Database detox

Database detox

Happy new year! May crypto give an extra dimension to your life and may sprout help you with that! I used the last code-low days to first clean, and then fry sprouts database.

Indicators, indicators, indicators

One of the concepts sprout is built upon is: "everything is an indicator". What I mean by this is the fact that all numerical data can be taken as an indicator, like "normal" indicators such as price (current & ohlc) and volume, and crystal ball indicators, better known to some as technical analysis.

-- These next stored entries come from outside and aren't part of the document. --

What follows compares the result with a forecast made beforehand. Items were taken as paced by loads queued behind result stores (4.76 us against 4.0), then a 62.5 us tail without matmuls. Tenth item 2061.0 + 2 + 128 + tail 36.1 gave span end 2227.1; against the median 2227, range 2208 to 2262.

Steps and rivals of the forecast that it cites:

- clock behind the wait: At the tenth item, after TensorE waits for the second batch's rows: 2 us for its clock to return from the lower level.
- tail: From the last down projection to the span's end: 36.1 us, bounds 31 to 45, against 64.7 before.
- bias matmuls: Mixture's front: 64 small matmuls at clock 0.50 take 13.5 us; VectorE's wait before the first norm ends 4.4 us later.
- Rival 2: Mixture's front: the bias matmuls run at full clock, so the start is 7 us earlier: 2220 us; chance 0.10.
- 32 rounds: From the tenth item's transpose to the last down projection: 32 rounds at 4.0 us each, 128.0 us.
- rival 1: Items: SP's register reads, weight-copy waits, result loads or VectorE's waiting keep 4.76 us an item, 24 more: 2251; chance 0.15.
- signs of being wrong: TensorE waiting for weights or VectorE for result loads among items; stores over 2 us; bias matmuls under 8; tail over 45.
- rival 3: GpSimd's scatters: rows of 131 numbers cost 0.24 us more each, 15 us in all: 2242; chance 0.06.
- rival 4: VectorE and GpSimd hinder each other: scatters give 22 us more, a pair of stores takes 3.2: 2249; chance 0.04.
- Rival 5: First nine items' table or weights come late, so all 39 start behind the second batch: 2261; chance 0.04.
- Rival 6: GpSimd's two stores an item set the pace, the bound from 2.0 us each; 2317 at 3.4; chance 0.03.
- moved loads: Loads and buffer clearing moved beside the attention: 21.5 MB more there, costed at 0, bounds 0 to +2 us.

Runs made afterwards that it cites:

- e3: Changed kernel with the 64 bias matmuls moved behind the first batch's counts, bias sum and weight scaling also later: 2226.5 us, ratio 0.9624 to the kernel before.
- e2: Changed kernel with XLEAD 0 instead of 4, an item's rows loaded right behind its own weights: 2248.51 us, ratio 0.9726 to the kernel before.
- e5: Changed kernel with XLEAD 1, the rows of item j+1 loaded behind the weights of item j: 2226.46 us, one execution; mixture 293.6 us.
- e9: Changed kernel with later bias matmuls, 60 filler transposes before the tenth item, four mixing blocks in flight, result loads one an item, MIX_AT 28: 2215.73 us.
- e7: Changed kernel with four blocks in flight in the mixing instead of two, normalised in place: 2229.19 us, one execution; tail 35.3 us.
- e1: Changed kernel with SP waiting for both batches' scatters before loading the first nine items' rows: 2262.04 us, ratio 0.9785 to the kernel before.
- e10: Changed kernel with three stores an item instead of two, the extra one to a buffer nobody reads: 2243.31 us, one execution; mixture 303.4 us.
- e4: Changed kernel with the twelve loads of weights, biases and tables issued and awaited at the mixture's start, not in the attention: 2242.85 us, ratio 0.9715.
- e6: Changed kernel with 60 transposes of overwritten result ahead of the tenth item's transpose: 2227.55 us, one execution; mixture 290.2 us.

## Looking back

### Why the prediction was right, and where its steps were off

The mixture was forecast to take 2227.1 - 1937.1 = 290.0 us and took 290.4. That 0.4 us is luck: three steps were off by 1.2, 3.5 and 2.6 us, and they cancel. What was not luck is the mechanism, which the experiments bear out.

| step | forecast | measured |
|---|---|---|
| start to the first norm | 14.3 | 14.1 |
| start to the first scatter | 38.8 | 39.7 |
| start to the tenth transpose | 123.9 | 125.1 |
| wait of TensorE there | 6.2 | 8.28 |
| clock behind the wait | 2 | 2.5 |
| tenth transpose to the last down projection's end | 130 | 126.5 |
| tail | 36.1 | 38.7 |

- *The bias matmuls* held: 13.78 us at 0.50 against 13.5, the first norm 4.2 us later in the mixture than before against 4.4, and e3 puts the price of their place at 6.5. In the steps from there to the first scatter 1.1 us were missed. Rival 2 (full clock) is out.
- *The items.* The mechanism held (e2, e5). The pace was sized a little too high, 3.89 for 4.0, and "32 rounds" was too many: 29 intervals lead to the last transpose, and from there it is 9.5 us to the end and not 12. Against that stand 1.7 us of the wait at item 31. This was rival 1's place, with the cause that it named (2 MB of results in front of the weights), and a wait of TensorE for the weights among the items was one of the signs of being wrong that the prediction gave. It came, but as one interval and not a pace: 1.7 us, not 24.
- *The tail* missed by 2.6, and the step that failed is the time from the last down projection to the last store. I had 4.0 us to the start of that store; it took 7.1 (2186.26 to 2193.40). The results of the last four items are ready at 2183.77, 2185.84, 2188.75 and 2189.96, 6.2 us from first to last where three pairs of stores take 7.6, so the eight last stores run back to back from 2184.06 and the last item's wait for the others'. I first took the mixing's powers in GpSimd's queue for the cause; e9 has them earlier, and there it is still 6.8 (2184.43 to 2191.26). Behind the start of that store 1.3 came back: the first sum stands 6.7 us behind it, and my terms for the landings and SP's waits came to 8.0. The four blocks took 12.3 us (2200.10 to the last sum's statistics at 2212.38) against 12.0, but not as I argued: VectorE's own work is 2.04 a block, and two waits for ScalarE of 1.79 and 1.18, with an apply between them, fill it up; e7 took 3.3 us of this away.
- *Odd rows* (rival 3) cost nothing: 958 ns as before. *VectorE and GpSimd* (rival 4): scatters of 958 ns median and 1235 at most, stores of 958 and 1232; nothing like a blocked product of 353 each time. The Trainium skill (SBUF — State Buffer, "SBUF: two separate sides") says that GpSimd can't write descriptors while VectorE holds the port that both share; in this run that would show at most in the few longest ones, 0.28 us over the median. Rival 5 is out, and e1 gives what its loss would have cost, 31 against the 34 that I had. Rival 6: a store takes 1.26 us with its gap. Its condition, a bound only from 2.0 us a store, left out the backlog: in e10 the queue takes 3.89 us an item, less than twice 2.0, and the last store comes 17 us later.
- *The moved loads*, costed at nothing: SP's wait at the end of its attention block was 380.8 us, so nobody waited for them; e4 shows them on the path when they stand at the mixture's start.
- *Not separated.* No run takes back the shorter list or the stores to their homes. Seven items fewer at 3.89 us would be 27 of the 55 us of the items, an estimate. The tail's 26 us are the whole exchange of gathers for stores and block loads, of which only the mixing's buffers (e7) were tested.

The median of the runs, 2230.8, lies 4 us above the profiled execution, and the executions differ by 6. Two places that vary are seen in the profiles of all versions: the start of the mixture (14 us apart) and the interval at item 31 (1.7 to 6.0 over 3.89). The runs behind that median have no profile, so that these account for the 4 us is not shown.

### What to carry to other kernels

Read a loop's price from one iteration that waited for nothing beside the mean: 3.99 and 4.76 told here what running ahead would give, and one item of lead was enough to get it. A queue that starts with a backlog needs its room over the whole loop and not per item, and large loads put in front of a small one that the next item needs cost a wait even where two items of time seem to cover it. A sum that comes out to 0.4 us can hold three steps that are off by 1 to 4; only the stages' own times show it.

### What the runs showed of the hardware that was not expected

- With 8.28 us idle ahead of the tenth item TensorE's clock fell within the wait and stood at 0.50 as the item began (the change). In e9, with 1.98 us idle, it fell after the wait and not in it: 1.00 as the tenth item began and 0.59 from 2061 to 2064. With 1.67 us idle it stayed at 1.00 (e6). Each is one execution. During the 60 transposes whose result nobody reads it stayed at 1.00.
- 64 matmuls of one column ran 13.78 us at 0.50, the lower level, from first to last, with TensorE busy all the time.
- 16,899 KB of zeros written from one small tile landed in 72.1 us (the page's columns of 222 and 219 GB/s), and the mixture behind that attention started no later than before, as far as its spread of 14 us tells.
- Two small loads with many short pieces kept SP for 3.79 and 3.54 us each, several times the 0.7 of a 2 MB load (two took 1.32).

A clear example is number of Google searches: many people look at these number to give a better indication of an assets' value. (Whether these indicators are leading or trailing is another topic)

As such, we store quite a few indicators per post: upvotes (reddit & twitter), nr of comments, downvotes,... (reddit), and a few indicators internal to sprout: score, total upvotes,.. Under the notion that all of these data points are indicators, they were stored in the same way in our database. Over time, it has become clear this is not optimal: not only is this data queried in different ways, it was also eating up unnecessarily much space. It was especially hungry on in-memory indexes.

So, over the last week, sprouts database spent some time detoxing. Indicator count went down from 62M to a measly 5M, and more importantly, in-memory index size went from 19G to 3G! A whopping 85% memory reduction! A healthy way for the database to start 2018, and much needed for Big Plans® to come.

Photo by amoon ra, inserted here to break the wall of text

Lost Ghosts

I was so happy with the executed queries and the performance boost, I forgot to make a backup and started to perform a few maintenance queries. You know where I am going: I fried around my data (around 16% of it) What happened? Well, sprout stores all information for sites it doesn't crawl (yet) in a placeholder post, internally dubbed a "ghost post". In my quest to improve news quality on sprout, I started to precompute some fields on these posts. Only after precomputations were done I realised all other information on them were deleted...

Because these ghost posts don't store primary data by themselves, no
"real" data was lost and the impact was limited to executing the above mentioned detoxing and precomputation queries again, since last backup
(mid december). A task that could have been greatly reduced in terms of time and necessary brain power if i would have made backups more often.

Morale of the story: make backups, kids.